Von Weihwasser und gezähmter Revolution

Lexikon | aus FALTER 39/10 vom 29.09.2010

Ein Empfehlungsschreiben einer Wiener Topgalerie gefällig? Die Künstlerin Minerva Cuevas macht es bei Martin Janda möglich, dass Ausstellungsbesucher ohne jeglichen Einsatz ihr hohes Arbeitsethos bestätigt bekommen. In der Gruppenschau "De frente al sol" setzt die Mexikanerin ihr Projekt "Mejor Vida Corp. (Besseres Leben Corp.)" fort, bei dem sie schon U-Bahn-Tickets, Studentenausweise. Diese Interventionen dürften auch die in Lateinamerika so ausgeprägte Einstellung "Man muss sich nur zu helfen wissen" persiflieren, die das Misstrauen gegenüber offiziellen Autoritäten ausdrückt.

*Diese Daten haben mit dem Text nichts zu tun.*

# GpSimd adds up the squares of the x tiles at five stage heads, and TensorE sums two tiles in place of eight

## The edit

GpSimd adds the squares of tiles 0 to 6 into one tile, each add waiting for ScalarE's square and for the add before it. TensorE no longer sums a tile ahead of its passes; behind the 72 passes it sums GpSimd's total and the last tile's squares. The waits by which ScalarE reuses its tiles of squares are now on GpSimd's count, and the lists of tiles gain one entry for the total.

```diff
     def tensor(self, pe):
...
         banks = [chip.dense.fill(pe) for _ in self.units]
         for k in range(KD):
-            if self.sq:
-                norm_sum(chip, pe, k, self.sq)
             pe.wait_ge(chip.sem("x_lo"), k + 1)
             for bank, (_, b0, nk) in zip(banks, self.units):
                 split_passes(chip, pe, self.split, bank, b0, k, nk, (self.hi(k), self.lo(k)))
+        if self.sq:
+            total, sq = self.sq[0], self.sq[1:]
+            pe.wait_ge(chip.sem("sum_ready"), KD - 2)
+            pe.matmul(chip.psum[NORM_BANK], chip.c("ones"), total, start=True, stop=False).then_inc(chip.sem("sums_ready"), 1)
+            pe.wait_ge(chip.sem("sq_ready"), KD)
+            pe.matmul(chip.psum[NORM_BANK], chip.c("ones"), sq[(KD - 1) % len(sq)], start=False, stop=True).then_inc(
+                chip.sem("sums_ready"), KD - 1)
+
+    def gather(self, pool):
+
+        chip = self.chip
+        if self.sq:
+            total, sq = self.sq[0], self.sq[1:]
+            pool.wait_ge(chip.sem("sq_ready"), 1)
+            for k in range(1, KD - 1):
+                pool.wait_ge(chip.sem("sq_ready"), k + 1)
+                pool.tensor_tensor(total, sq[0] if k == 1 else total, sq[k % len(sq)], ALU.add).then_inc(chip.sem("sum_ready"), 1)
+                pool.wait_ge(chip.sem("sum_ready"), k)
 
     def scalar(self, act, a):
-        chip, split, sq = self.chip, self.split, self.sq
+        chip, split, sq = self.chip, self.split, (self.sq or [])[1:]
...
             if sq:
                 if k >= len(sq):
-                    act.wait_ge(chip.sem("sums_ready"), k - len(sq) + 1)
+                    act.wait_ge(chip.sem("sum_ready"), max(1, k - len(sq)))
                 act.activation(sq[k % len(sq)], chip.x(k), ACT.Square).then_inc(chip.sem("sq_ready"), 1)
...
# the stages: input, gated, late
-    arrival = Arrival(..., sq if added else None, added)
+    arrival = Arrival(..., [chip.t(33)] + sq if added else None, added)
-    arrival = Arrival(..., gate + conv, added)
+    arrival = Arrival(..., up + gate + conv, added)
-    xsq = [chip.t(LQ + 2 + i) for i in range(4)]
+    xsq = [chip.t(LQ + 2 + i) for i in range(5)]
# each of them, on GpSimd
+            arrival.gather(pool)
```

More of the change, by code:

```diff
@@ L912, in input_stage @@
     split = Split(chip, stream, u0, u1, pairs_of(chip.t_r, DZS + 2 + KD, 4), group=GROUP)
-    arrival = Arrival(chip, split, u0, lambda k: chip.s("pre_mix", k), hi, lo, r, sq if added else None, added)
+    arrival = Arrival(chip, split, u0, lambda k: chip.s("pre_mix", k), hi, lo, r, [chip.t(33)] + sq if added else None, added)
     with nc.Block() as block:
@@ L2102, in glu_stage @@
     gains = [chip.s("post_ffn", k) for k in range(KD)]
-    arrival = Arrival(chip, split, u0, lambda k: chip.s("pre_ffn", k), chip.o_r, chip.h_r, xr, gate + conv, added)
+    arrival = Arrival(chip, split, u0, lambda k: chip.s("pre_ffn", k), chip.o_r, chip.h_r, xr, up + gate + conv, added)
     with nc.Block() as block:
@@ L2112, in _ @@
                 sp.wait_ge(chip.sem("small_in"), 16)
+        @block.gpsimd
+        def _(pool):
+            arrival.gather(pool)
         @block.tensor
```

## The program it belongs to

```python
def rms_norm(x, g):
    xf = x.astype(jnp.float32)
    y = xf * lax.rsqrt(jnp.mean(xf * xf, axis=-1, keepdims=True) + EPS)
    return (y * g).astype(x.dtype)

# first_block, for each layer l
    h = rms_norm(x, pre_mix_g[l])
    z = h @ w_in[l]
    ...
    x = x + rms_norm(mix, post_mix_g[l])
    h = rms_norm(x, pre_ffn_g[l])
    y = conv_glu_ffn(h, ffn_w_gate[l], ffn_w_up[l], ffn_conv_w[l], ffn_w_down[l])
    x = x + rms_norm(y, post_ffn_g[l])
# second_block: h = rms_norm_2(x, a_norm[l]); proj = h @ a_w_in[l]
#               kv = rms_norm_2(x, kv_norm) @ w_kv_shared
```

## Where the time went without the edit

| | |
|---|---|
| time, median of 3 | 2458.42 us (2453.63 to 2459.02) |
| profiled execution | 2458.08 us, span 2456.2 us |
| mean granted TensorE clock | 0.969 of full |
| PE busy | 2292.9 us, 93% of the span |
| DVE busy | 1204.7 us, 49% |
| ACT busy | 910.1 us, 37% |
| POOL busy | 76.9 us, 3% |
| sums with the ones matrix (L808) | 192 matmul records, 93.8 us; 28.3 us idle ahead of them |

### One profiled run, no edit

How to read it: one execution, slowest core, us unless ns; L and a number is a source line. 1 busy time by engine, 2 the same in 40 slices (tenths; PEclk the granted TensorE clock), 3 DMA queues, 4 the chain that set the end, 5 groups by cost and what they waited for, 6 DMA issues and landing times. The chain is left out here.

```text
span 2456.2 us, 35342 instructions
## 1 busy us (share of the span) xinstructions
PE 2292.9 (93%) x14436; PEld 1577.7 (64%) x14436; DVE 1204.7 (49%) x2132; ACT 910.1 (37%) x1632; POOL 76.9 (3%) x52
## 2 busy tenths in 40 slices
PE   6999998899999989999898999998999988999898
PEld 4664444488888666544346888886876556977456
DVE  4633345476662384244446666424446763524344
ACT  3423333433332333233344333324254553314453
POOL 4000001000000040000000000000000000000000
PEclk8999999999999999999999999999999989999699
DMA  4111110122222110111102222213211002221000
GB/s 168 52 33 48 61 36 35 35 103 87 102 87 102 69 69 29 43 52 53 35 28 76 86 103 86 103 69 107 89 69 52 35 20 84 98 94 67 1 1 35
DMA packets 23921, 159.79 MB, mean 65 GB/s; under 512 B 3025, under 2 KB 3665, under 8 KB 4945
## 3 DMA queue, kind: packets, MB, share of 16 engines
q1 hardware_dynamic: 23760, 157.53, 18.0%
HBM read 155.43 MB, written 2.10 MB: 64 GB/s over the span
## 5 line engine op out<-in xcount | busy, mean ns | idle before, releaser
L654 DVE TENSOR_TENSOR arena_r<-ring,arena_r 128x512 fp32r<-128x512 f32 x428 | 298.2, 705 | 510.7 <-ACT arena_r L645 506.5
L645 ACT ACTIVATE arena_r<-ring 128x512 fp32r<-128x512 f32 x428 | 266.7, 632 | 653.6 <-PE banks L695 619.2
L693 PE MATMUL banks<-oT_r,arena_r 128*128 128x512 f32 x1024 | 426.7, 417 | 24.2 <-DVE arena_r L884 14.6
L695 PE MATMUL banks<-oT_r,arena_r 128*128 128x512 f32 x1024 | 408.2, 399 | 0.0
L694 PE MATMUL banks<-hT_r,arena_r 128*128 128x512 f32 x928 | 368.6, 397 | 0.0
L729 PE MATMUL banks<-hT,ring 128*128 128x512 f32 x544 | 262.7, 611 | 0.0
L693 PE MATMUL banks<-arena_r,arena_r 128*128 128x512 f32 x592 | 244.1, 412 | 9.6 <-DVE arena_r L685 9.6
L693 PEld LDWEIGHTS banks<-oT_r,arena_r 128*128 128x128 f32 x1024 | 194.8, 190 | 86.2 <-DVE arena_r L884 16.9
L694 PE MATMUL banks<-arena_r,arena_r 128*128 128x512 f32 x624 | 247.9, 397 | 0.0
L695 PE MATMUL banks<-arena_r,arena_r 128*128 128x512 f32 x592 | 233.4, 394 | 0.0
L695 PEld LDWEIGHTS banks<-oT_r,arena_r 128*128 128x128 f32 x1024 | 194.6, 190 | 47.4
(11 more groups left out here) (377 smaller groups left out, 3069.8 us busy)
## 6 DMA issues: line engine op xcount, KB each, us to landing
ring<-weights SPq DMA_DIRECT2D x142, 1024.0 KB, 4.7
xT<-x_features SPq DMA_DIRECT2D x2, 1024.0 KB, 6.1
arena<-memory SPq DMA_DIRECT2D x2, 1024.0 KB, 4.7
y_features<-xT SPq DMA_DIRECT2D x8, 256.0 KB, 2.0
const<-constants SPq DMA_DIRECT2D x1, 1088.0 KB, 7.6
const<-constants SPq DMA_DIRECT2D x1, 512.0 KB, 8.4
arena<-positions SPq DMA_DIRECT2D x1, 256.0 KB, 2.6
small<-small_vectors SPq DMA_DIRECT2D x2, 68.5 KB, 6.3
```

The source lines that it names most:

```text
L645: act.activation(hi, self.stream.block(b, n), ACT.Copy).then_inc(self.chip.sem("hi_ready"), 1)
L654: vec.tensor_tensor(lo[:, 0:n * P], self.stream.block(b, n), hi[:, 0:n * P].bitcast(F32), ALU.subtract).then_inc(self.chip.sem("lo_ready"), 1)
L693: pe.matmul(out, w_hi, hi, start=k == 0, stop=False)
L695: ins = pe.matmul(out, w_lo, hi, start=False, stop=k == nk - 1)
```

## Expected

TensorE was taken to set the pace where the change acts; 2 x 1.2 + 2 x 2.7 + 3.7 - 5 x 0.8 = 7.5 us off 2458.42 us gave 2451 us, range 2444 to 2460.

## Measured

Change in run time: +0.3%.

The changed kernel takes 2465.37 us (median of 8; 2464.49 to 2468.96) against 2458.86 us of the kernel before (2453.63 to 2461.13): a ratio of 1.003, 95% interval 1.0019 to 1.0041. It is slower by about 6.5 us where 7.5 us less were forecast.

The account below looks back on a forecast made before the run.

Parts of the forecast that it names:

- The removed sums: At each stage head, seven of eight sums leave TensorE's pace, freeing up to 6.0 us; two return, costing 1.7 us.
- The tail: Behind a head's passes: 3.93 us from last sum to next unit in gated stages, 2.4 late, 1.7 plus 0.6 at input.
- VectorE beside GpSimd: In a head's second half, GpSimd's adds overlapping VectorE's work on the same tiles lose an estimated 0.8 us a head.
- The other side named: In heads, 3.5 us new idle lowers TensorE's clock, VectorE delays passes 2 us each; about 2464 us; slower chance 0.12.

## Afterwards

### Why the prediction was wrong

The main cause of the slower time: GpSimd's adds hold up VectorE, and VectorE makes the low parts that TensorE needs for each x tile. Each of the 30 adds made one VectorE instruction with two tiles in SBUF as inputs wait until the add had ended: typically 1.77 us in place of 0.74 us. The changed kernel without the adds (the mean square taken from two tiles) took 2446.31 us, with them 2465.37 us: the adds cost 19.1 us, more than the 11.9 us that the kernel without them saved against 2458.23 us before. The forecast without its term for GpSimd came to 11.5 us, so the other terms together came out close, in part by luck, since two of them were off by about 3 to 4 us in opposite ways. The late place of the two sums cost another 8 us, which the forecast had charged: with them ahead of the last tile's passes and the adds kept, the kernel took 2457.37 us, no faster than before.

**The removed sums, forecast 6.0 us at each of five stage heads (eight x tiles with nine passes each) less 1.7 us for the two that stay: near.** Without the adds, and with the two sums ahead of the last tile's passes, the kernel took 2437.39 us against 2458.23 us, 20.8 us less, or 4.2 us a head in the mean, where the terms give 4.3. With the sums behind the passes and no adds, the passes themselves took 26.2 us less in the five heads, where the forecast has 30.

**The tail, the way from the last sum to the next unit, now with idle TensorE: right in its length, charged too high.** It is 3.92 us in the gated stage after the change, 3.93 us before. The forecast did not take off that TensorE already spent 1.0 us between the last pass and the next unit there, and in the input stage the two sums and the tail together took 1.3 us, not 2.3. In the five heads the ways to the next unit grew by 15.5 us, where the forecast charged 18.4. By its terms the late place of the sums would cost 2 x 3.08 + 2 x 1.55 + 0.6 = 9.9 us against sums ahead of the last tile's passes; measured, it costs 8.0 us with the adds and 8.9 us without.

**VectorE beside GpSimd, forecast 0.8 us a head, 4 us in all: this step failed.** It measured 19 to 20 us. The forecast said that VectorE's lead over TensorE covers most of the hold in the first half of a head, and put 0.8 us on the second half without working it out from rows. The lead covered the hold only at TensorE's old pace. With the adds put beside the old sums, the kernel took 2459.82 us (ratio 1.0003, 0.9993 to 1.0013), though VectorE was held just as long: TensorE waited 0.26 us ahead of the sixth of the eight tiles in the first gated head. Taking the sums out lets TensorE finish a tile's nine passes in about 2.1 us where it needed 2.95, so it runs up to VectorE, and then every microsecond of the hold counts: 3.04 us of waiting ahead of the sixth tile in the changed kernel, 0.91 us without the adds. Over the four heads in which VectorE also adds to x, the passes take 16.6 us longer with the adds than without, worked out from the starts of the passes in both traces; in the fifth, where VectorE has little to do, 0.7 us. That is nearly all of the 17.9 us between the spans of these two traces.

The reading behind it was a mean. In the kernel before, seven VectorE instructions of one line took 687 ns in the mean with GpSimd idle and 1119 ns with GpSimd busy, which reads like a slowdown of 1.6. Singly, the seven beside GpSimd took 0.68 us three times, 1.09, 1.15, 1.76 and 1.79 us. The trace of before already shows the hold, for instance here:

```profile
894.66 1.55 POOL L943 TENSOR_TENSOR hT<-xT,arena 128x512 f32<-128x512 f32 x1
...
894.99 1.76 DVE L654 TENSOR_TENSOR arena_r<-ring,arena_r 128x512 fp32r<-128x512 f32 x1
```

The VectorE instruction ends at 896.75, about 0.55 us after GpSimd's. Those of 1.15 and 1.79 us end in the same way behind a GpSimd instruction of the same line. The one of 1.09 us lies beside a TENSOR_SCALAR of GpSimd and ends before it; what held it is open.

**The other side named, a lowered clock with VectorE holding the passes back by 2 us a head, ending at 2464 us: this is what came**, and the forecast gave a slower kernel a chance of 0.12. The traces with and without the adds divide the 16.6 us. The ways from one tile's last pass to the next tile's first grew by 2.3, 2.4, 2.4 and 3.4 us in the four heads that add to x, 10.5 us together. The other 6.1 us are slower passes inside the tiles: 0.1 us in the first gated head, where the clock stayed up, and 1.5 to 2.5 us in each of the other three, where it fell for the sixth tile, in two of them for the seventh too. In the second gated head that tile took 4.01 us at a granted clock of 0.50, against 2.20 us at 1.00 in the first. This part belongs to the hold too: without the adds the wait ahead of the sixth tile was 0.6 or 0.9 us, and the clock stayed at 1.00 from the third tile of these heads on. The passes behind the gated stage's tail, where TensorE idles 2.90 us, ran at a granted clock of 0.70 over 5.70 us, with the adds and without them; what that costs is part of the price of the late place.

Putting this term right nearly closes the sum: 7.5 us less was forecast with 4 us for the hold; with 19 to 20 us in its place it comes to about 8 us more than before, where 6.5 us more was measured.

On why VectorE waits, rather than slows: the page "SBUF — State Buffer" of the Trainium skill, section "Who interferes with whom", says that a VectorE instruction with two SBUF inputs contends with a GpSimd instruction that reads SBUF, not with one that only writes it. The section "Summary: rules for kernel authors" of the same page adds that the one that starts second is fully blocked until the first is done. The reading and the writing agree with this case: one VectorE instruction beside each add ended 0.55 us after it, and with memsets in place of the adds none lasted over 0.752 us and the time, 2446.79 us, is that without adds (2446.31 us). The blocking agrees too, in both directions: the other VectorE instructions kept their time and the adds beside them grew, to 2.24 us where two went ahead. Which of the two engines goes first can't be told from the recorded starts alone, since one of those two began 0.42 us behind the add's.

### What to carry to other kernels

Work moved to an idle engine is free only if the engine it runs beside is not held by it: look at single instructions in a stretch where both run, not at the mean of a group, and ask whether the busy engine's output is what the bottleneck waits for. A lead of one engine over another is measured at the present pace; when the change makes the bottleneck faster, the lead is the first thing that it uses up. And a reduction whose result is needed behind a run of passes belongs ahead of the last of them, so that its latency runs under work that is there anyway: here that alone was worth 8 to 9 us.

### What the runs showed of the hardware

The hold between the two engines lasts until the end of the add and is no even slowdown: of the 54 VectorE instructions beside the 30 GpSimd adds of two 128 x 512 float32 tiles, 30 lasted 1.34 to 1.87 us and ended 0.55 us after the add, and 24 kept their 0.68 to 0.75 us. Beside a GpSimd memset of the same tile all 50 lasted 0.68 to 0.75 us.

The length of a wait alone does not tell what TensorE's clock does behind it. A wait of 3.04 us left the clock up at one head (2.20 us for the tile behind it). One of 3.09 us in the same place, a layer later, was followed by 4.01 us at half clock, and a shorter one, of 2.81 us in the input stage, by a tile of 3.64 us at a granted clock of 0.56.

Politische Anspielungen und Ansprüche ziehen sich durch die absolut sehenswerte Ausstellung, die der mexikanische Kurator Patrick Charpenel konzipiert hat. Der Titel der Schau stammt von einer Telenovela, dem in Südamerika so ungeheuer populären Format, das (Kolonial-)Geschichte und soziale Gegenwart in Schnulzen ummünzt. Ein Thema der gezeigten Arbeiten stellt die Urbanisierung dar: Das brasilianische Duo Detanico & Lain hat Piktogramme entwickelt, die die architektonische Formensprache von Oscar Niemeyer mit informellen Stadtelementen wie Zäunen und Strommasten konfrontiert; Jorge Méndez Blake lässt in seinen Zeichnungen berühmte Bauten aus Wien und Mexico City von Felsen überwachsen. Ein hintersinniges Spiel mit Symbolen treiben etwa Javier Téllez, der Skimasken à la Subcommandante Marcos über Wohnzimmerlampen stülpt, oder Wilfredo Prieto, der im Keller eine Pfütze aus Weihwasser angelegt hat. Tief in die korrupte politische Geschichte Kolumbiens dringt das Video von François Bucher vor, der den Ex-Präsidenten Ernesto Samper interviewt und dessen verlogene Abhängigkeit von den Drogenkartellen quasi reinszeniert. NS

Galerie Martin Janda, bis 30.10.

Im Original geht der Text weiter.